Okay I'm going nuts because I can't find a proper reference and no one seems to know the exact process for generating a CRC when the division doesn't work out. Let me elaborate by saying all the references I have found always ended up with a smaller number being subtracted (XORed) from a larger one during the division process... However what am I supposed to do when I run into a situation like this: Using 1101011110100 as my data and (X^5 + X3 + X2 + 1) as my polynomial code when I append the CRC zeros to the end and do the division as such:

             11101?
        ___________________
101101 /1101011110100|00000
        101101
        ------
         110001
         101101
         ------
          111001
          101101
          ------
           101001
           000000
           ------
           1010010
           0101101
           -------
           11111111 <- Here is the problem...

45 (101101) goes into 255 (11111111) 5 times with 30 left over, but if I actually do out the multiplication and follow through with the rest of the problem I get a CRC of 11000 which I know is wrong, because the original numbers are 220800 and 45, which leaves a remainder of 30 (11110) [4906 * 45 + 30 = 220800]. So what am I doing wrong! If anyone can give me a simpler example of the same typr of situation with the proper steps or a link to a complete explaination of the "by hand" method of generating a CRC I'd greatly appreciate it. [edited by - Xorcist on July 27, 2003 9:47:06 PM]

Where are the zeros coming from? Why are you bringing them down like that?

Which zeros? The ones I appended to the end?
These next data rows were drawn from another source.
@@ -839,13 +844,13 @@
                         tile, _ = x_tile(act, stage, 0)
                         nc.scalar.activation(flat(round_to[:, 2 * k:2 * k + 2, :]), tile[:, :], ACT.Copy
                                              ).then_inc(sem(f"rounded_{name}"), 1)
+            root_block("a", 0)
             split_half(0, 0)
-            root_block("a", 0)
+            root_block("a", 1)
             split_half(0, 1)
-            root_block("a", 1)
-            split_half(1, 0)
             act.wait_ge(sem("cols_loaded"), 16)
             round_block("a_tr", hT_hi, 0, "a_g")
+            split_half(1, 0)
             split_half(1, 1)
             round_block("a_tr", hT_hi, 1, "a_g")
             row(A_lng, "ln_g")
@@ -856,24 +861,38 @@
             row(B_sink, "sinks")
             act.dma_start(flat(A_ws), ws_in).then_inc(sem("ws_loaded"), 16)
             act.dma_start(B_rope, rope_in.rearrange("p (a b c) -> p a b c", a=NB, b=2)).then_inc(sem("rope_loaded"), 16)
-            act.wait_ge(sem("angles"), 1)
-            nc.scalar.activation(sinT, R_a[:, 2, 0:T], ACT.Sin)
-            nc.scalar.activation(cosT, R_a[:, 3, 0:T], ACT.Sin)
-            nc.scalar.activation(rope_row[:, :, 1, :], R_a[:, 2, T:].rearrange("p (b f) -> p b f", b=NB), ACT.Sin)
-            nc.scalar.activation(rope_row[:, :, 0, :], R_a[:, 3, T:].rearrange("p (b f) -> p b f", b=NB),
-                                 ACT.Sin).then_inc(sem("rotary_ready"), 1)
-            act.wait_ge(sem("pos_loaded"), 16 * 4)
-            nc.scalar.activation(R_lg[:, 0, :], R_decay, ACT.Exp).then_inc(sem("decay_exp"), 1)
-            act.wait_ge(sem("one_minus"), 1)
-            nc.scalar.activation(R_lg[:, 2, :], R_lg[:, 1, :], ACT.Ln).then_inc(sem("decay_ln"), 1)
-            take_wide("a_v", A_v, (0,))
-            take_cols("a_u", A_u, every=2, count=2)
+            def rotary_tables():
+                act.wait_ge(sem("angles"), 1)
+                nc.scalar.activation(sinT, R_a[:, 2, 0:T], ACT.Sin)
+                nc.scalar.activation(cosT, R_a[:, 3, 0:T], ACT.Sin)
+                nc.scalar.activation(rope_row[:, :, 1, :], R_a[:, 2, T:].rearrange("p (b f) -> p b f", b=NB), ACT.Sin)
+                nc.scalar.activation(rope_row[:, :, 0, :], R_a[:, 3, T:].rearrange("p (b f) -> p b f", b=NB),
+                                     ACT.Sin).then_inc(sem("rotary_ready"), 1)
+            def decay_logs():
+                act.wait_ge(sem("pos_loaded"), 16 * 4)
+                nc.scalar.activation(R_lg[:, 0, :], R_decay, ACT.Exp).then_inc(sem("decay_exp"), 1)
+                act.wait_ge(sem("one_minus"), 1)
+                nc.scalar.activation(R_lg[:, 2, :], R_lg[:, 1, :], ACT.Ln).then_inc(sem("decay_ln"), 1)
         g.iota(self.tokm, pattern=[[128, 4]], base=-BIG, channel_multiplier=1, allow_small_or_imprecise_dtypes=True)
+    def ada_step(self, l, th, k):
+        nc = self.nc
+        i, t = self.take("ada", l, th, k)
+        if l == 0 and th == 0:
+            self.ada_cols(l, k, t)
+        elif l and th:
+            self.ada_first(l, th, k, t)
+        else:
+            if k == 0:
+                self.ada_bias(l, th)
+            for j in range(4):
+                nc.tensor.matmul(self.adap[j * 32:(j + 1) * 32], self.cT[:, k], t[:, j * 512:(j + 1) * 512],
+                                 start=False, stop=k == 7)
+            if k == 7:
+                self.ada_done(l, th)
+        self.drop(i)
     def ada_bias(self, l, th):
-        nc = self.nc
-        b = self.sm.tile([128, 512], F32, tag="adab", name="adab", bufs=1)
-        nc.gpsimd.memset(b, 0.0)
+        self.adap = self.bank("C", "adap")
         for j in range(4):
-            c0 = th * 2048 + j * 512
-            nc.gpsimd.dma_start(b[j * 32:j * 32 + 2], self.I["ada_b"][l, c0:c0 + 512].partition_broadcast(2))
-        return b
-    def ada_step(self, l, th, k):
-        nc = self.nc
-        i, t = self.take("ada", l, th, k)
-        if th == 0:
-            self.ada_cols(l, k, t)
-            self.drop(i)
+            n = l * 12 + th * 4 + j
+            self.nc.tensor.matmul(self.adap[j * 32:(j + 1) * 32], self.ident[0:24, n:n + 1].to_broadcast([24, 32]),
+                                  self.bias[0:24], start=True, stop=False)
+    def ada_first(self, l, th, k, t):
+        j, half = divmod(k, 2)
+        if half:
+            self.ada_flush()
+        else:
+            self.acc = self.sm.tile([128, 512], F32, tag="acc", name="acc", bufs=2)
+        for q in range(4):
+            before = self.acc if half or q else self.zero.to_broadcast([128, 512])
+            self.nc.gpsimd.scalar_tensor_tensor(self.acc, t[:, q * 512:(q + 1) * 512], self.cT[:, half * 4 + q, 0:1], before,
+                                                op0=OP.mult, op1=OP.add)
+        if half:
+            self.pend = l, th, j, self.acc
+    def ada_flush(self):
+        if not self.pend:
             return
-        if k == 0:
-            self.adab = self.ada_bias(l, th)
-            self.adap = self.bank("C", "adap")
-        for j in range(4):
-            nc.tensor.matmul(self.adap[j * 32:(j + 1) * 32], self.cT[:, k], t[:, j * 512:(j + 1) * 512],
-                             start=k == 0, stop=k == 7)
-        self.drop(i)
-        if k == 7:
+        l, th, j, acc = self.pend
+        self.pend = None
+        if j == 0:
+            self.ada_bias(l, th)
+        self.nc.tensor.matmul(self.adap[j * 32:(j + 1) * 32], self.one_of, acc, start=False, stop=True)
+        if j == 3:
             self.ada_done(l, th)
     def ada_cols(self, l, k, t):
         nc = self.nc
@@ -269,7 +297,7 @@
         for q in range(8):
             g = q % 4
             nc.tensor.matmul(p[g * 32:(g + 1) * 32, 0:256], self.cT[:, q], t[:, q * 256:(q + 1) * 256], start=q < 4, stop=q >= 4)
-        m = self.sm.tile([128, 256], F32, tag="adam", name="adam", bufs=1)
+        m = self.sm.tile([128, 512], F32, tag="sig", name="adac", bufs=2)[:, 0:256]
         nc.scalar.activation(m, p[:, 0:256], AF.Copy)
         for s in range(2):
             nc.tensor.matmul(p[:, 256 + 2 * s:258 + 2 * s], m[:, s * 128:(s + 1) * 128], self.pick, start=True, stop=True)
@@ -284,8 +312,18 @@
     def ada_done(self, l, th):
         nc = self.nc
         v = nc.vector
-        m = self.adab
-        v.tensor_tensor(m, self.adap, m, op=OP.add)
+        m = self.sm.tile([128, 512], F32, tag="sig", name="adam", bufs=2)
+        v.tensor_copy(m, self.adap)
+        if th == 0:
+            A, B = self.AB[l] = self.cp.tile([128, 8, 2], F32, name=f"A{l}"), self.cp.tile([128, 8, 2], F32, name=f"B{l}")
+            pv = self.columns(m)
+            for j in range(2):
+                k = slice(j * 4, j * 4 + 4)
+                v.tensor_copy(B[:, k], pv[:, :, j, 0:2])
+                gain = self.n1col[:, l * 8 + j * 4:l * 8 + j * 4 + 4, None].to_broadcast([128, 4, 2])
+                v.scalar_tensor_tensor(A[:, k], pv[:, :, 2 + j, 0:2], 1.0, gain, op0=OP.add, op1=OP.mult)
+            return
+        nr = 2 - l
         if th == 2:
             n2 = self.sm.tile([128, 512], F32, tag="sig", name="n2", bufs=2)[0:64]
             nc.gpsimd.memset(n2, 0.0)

The remainder (i.e. the CRC value) is supposed to be one digit less than the polynomial value. This is how I've seen it done in my networking book and serveral tutorials. But none of these give a full explaination of CRC and how to handle various cases such as the one I listed. If you are asking about the fourth division operation I do, those zeros come from the fact 45 (101101) goes into 41 (101001) zero times. Is this not what I am supposed to do?

Note: I did not finish the problem, I stopped at the part that's causing me trouble, but if you continue with the problem and use those added zeros the CRC comes out to be 11000.


[edited by - Xorcist on July 27, 2003 10:17:27 PM]

Forget it, I found this link: http://www.macs.hw.ac.uk/~pjbk/nets/crc/

the stepwise calculator showed my what I was doing wrong. Guess I don't have to worry about multiplication issues. If the leading bit is a one and it has the same number of digits as the polynomial code, you divide anyways even if the number is larger.

[edited by - Xorcist on July 28, 2003 12:34:23 PM]

I wrote a really good CRC article back in the day, and although I never finished the section of CRC tables (and thus never released it), I could always help you out if you have any more troubles

You have to remember that this is Modulo-2 subtraction, so regular multiplication rules won't work when you try to reverse your work. Take this really simple example:

10011000     / 101101---  111  101  ---   100   101   ---     100     101     ---      01      

10011000b = 152
101 = 5

152 / 5 = 30 remainder 2, yet 01b = 1. So the math doesn't follow standard base-10 arithmetic rules, which can be a tad confusing. Just have confidence in the process

EDIT: As for the "by hand" method of doing a CRC, it's really just a list of steps. You start out with your divisor, comparing it's highest bit to the highest bit of the dividend. They will both be one, so the first time around you're doing an XOR. You then get a new number. Keep the leading zeros (if any)! Compare the highest bit of your divisor against the highest bit of the result. If they're both 1, do another XOR, and repeat the process. Otherwise, keep moving the divisor "down the bits" until you find a 1 bit, and then XOR. When the lowest bit of the divisor reaches the lowest bit of the dividend, then this is the last time you can check for 1 bits and do a XOR. Whether or not you end up doing an XOR is irrelevant, as you have reached the end and are finished!

[edited by - Zipster on July 27, 2003 12:36:35 AM]

Thanks, thats the step by step process I was looking for.